The most common and reliable paternity test method is DNA testing. The discovery of DNA was a huge leap toward understanding heredity and the way our parents’ biology directly influences our own, since DNA is the ultimate “source code” of the human race.

And since we get our genetic makeup directly from our parents–half from each parent–it is easy to determine whether a man is the biological father of a child based on the comparison of the two DNA samples.

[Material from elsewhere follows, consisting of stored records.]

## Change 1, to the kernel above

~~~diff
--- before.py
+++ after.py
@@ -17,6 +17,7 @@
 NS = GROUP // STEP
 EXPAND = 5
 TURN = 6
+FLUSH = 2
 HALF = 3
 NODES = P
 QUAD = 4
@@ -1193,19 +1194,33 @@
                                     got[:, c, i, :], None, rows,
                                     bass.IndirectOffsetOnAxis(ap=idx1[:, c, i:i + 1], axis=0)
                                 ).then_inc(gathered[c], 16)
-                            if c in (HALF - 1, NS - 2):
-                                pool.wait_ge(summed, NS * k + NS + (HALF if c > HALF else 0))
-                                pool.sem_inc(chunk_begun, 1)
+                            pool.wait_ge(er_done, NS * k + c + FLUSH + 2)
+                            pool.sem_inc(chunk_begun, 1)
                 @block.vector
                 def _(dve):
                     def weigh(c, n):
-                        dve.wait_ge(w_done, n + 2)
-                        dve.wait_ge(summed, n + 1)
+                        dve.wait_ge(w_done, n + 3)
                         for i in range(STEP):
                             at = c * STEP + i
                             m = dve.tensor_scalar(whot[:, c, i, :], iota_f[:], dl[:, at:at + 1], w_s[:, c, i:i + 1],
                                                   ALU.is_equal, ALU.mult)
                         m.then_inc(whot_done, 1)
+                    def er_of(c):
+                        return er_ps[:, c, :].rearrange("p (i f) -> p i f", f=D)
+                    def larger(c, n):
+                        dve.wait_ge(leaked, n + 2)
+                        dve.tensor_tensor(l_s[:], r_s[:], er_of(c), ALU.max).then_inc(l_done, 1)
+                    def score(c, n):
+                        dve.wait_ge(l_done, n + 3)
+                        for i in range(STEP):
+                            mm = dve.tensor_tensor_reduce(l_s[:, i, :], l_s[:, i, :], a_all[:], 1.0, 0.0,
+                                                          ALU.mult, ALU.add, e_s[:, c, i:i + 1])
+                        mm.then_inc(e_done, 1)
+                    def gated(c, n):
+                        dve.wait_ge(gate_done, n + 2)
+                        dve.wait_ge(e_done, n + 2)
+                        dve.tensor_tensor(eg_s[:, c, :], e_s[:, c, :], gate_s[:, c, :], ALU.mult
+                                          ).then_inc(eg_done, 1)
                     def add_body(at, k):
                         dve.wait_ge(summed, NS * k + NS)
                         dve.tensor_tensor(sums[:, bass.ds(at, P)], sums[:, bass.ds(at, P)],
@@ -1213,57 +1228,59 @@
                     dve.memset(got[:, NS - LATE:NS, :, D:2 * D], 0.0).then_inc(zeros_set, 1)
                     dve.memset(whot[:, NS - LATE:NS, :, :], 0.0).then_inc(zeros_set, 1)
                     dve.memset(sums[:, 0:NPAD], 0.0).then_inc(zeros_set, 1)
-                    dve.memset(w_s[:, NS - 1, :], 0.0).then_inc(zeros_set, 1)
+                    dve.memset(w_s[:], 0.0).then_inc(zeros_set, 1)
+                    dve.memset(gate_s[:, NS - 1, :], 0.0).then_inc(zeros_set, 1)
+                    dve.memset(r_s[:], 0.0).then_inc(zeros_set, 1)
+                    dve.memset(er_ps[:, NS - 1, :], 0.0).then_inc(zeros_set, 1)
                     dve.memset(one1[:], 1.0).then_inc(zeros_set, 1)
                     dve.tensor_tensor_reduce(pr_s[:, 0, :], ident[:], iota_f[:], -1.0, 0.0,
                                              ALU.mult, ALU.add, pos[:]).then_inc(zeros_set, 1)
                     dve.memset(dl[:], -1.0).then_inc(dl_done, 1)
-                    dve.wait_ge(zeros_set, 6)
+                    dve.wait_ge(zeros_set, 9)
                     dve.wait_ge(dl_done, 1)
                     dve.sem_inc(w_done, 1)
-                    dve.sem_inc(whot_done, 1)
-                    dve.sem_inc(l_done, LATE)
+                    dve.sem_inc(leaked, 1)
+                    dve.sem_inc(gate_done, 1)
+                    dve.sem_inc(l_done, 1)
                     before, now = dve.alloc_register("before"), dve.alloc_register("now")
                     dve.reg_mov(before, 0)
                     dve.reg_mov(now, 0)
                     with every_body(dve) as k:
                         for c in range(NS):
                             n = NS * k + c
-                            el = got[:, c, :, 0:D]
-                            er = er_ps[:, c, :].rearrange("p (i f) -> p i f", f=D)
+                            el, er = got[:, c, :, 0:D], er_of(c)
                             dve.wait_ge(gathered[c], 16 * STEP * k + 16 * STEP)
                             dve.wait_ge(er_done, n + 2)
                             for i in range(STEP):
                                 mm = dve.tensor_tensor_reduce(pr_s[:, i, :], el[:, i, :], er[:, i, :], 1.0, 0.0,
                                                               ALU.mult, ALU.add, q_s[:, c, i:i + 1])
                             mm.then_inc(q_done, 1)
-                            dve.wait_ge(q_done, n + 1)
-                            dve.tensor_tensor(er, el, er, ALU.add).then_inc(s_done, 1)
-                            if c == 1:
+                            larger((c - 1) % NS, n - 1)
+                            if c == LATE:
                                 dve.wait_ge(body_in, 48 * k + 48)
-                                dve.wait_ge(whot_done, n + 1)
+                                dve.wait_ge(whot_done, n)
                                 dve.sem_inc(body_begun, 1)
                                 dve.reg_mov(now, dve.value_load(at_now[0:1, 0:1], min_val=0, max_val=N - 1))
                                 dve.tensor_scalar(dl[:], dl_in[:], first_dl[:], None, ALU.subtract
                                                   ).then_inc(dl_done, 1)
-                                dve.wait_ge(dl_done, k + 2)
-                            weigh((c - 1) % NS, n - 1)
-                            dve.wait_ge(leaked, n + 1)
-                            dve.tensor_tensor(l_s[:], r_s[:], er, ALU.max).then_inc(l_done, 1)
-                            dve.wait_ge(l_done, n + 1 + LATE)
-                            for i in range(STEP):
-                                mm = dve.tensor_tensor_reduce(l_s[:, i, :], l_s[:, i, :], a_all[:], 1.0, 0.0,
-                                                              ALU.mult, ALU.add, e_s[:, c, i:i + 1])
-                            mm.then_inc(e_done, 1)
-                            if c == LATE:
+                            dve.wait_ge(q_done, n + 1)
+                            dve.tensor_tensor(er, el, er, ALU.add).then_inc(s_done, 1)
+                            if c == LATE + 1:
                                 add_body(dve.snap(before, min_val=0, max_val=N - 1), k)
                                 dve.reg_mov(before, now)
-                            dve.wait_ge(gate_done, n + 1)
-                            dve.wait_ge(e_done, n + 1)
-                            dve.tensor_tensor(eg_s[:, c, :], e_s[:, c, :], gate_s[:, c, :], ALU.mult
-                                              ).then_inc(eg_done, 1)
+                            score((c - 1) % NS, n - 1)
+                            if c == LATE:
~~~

Most DNA-based paternity tests are postnatal, that is, they are performed after the child was born, with samples containing DNA taken from the child and the alleged father(s), and optionally, the mother.

Since every human cell contains a copy of the entire DNA of the person, these DNA samples can be gained in a variety of ways, including from blood, a cheek swab, the umbilical cord when the baby is born, saliva, semen, hair, or other piece of tissue.

There is the option for a prenatal paternity test as well, although the prenatal methods can sometimes pose some danger to the fetus and these procedures require the permission and help of an OB-GYN. The two main methods of prenatal paternity tests are amniocentesis and chorionic villus sampling, or CVS.

Amniocentesis involves the doctor using ultrasound to guide a needle through the abdomen into the uterus to get a sample of amniotic fluid, which contains the baby’s genetic material. During CVS, the doctor guides a needle up the vagina to collect pieces of tissue called chorionic villi off the walls of the uterus, which come from the fertilized egg and thus also have the baby’s DNA.

Given the samples of at least the child and an alleged father, DNA paternity tests are held to be 99.999% accurate.